Der Kampf ums Wort
Auf dem Campingplatz brennt ein Lagerfeuer. Die Stimmung ist ausgelassen, reihum werden Witze erzählt. Der Nächste ist dran, legt los – aber stockt, setzt wieder an, bricht schließlich ab. Ein Stotterblock, durchdringend wie der Sprung in einer Schallplatte, verdirbt die Pointe. Situationen wie diese durchziehen den Alltag von Menschen, die als „Stotterer“ benannt werden.
Die Sprechstörung kann die Schulzeit zur Hölle machen und Meetings im Berufsleben zum Spießrutenlauf. Auch in Streitgesprächen – und Liebeserklärungen – kommt sie meist ungelegen.

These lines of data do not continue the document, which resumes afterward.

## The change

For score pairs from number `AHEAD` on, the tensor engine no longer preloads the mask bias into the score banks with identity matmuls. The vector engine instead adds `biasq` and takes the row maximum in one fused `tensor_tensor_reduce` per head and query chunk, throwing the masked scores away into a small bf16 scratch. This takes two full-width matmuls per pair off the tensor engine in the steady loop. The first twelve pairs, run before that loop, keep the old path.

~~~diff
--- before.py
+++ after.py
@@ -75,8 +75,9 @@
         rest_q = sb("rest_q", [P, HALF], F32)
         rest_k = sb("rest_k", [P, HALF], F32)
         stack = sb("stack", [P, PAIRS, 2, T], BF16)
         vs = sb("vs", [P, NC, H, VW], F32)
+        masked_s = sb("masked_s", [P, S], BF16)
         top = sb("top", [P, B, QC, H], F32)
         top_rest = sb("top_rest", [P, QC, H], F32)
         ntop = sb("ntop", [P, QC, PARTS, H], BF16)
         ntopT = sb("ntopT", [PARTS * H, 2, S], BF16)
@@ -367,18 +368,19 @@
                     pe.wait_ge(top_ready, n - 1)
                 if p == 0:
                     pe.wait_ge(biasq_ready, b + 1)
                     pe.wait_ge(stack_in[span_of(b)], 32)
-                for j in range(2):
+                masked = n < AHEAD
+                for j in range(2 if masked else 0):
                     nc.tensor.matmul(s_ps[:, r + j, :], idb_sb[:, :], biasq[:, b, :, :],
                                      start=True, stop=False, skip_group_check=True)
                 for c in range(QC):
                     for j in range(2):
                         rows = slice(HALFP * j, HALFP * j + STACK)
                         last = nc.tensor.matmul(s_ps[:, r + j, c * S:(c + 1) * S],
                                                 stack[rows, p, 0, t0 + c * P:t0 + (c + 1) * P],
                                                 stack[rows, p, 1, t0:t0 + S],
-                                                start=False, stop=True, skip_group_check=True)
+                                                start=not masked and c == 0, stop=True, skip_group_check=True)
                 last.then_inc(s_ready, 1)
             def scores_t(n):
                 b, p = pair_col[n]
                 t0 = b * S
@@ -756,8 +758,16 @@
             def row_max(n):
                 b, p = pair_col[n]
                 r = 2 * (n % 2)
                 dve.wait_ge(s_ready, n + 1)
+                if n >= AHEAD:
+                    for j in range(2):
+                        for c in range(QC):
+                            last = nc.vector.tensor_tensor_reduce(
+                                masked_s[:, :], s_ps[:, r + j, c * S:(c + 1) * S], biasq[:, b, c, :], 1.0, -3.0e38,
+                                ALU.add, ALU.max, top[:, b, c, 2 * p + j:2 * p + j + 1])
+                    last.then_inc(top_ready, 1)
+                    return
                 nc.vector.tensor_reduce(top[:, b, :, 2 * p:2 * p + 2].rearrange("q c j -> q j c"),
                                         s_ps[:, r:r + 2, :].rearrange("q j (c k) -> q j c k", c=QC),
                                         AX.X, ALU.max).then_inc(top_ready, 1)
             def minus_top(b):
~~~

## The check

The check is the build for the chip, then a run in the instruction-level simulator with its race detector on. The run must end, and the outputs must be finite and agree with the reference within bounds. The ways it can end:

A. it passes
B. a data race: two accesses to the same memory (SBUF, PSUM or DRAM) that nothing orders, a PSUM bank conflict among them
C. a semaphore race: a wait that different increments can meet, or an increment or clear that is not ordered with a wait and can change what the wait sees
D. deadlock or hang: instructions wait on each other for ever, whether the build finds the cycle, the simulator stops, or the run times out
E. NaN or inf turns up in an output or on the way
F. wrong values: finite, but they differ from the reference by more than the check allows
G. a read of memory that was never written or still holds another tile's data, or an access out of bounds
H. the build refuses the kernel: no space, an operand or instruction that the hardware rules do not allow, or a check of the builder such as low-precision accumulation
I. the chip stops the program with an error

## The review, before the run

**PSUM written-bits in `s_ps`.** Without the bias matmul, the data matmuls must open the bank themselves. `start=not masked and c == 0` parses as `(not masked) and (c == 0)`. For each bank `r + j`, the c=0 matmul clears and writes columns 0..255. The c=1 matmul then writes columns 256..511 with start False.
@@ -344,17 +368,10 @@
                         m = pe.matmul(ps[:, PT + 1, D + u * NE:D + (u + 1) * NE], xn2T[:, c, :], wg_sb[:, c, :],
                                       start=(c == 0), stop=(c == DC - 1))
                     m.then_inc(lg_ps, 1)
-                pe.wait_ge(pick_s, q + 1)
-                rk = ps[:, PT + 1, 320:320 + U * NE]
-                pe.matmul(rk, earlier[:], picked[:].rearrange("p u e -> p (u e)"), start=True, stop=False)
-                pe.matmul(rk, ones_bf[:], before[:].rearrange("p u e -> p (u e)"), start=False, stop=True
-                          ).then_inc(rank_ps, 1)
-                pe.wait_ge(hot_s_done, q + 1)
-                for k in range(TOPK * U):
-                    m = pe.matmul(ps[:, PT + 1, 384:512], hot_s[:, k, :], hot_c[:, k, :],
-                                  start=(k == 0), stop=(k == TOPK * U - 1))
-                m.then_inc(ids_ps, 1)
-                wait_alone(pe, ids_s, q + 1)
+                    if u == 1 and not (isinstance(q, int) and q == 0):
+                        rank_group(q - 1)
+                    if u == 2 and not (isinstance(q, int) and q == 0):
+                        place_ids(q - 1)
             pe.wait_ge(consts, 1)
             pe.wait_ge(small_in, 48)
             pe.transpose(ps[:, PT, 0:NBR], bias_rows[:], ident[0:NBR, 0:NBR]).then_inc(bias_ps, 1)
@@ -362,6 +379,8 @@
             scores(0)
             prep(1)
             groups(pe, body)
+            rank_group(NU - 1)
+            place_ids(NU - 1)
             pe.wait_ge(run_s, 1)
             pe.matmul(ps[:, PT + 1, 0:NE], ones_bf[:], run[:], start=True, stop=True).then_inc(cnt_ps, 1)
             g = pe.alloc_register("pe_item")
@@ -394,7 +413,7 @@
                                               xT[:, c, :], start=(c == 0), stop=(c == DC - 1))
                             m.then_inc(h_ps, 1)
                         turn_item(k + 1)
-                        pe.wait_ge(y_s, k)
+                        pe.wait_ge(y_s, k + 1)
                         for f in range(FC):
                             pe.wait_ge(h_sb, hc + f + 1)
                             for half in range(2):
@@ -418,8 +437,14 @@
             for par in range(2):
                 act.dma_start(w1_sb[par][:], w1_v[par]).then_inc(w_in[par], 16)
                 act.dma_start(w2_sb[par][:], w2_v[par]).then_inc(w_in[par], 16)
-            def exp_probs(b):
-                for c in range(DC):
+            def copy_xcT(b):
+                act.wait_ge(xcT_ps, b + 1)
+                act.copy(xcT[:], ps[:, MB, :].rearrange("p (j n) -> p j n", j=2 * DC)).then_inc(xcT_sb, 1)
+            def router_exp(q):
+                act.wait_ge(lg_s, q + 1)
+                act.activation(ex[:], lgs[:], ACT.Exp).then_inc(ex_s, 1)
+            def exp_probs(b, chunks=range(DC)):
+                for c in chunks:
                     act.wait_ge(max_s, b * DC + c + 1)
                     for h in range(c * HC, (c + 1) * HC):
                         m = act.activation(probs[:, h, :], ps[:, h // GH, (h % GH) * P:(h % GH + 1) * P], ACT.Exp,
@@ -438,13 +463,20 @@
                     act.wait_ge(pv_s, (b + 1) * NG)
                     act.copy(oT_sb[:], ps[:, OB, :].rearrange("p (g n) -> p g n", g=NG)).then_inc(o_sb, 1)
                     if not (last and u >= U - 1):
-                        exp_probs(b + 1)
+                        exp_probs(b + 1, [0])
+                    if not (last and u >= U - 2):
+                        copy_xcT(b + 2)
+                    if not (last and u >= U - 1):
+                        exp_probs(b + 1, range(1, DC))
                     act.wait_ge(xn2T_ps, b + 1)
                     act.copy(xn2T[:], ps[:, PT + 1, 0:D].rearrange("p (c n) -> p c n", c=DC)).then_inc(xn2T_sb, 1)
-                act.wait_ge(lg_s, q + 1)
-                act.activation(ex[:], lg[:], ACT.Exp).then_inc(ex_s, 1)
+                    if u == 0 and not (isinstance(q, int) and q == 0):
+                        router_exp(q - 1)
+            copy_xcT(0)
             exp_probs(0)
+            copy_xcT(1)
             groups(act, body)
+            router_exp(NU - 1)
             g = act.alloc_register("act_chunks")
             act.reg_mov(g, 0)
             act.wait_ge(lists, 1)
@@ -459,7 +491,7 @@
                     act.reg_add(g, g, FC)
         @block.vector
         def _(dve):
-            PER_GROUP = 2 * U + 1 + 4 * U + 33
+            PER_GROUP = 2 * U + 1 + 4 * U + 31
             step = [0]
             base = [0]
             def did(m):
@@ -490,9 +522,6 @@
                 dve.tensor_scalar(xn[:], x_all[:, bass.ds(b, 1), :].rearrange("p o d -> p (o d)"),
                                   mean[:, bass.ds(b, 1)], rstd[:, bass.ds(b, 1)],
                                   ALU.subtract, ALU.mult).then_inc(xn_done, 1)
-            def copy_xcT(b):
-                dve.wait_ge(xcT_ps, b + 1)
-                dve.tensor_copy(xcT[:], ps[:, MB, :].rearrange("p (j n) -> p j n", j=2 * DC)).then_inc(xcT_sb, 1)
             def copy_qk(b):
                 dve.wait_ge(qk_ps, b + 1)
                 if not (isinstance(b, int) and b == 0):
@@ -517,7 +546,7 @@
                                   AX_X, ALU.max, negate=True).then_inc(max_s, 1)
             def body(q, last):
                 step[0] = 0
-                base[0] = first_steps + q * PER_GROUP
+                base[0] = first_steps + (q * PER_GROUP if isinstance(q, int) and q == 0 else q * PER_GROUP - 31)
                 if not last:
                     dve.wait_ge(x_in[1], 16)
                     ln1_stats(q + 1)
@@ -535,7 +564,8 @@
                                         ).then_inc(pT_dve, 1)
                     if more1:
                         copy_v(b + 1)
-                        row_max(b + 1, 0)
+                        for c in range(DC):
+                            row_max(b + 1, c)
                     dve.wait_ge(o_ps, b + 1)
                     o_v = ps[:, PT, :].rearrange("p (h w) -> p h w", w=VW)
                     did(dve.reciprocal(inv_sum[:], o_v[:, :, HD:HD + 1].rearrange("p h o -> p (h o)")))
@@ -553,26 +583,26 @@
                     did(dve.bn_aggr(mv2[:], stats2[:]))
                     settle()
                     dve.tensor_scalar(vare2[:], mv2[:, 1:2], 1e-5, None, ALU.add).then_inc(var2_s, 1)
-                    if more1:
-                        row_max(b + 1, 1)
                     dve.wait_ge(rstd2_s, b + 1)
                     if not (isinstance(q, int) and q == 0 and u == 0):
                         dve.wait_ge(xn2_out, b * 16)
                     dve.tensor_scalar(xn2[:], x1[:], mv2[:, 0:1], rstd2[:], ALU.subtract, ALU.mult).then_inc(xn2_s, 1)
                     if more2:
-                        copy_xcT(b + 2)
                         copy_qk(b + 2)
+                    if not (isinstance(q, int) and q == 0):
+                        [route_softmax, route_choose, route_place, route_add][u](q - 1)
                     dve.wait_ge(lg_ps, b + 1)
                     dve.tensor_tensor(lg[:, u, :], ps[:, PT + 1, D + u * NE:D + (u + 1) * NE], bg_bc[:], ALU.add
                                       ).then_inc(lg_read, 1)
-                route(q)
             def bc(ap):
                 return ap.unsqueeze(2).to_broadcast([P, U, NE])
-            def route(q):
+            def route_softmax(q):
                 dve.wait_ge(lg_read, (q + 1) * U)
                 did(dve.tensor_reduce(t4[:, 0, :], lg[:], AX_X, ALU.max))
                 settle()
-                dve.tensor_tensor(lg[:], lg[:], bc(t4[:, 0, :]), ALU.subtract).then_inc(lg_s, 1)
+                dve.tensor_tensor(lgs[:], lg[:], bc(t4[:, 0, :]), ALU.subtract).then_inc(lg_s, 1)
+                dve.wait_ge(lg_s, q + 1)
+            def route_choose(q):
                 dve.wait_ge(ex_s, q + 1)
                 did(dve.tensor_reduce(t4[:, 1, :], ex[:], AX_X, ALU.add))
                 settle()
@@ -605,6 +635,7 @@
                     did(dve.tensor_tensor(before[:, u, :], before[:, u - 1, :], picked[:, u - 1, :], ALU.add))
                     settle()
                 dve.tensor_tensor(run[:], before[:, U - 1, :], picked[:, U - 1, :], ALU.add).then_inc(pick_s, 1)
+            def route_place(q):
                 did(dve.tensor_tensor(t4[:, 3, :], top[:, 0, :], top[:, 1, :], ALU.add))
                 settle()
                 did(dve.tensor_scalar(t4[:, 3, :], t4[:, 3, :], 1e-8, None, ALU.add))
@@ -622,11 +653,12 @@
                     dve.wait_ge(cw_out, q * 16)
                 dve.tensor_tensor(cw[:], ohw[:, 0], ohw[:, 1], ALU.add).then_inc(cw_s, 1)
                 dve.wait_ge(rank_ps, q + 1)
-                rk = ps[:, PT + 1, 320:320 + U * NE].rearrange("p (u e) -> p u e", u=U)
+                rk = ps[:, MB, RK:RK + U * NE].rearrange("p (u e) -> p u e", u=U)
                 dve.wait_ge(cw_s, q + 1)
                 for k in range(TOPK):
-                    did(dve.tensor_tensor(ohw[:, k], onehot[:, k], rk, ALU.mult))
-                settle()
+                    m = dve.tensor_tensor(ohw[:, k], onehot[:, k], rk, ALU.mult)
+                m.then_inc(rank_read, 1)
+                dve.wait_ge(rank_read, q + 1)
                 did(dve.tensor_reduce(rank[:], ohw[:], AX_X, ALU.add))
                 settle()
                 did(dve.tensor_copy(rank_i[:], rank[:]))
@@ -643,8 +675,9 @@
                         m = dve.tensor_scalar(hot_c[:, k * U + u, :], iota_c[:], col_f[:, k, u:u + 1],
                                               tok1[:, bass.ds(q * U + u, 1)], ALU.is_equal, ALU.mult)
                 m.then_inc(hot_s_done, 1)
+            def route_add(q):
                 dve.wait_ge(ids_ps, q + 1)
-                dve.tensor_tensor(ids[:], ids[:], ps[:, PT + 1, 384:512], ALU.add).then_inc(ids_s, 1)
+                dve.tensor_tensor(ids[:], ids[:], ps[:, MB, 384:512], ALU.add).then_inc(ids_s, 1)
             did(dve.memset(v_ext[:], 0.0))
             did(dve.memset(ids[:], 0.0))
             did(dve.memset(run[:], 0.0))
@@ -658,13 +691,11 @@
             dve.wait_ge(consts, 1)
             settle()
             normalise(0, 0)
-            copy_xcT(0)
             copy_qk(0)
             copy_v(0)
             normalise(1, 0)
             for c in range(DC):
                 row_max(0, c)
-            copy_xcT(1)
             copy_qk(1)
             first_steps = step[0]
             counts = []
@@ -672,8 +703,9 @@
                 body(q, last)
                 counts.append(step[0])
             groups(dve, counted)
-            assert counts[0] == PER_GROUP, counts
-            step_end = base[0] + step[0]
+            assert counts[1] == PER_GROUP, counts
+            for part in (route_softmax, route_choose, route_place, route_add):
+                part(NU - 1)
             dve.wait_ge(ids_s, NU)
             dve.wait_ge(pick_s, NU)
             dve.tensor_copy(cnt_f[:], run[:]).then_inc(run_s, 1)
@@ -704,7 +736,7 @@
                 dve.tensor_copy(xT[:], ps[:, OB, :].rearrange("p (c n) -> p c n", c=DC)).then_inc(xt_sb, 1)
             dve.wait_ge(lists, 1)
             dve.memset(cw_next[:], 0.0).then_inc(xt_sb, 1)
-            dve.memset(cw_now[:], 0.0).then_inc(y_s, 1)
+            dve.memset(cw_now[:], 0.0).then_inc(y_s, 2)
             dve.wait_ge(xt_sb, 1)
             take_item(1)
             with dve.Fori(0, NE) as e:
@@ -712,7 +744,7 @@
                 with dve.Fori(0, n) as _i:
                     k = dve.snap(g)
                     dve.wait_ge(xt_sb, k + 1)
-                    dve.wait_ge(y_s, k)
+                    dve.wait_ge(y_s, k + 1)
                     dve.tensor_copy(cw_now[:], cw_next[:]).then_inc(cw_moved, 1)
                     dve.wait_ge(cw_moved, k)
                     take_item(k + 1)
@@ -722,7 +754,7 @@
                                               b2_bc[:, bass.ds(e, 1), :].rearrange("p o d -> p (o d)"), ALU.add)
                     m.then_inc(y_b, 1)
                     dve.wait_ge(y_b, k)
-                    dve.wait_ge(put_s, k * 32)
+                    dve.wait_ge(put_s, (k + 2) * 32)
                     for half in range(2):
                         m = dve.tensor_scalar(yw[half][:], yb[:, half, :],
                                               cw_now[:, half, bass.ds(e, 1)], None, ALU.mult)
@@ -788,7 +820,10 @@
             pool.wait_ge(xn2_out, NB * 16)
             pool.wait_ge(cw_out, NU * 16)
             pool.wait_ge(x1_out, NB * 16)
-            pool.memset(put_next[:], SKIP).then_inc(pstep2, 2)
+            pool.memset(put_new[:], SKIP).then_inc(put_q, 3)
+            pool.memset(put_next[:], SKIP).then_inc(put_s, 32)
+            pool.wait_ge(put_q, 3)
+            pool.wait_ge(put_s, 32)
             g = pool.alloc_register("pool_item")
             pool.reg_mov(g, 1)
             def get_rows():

Stottern tritt in allen Kulturen und Schichten auf. Viele Prominente haben und hatten damit zu kämpfen, unter anderem Marilyn Monroe, Isaac Newton, Winston Churchill und Rowan Atkinson alias Mr. Bean. Nach Angaben der Bundesvereinigung Stotterer-Selbsthilfe (BVSS) sind in Deutschland fünf Prozent aller Kinder zwischen drei und fünf Jahren betroffen, Jungs doppelt so häufig wie Mädchen. Bundesweit leben 800 000 Menschen mit diesem Problem.
Keine Formschwäche
An schlechten Tagen verhaspelt sich jeder mal beim Sprechen. Vor allem, wenn man müde oder unkonzentriert ist, wollen die Sätze einfach nicht richtig herauskommen. Mit Stottern – in der Fachliteratur auch Ischnophonie, Balbuties, Dysphemie oder Psellismus genannt – sind solche gelegentlichen Formschwächen jedoch nicht vergleichbar. Stottern ist eine Störung im Sprechablauf, deren Ursache noch nicht hundertprozentig geklärt ist. Fest steht, dass die Störung nicht, wie viele früher glaubten, psychisch bedingt ist. Als wahrscheinlich gilt eine Fehlfunktion bei der für den Redefluss verantwortlichen Zusammenarbeit der motorischen und sensorischen Sprachregion des Gehirns, des Sprechapparats und der Stimme. Die Betroffenen wissen im Moment des Stotterns genau, was sie sagen wollen, aber es gelingt ihnen nicht, es flüssig auszusprechen. Bei der Hälfte der betroffenen Kinder setzt die Störung vor dem vierten Lebensjahr ein, bei 90 Prozent vor dem sechsten. Bei Jugendlichen, die älter als zwölf sind, tritt sie nur selten erstmalig auf. Circa achtzig Prozent der betroffenen Kinder verlieren das Stottern bis zur Pubertät wieder. Bei Mädchen kommt es häufiger als beim männlichen Geschlecht zu Remissionen, wodurch das Verhältnis männlichweiblich auf 4 : 1 anwächst.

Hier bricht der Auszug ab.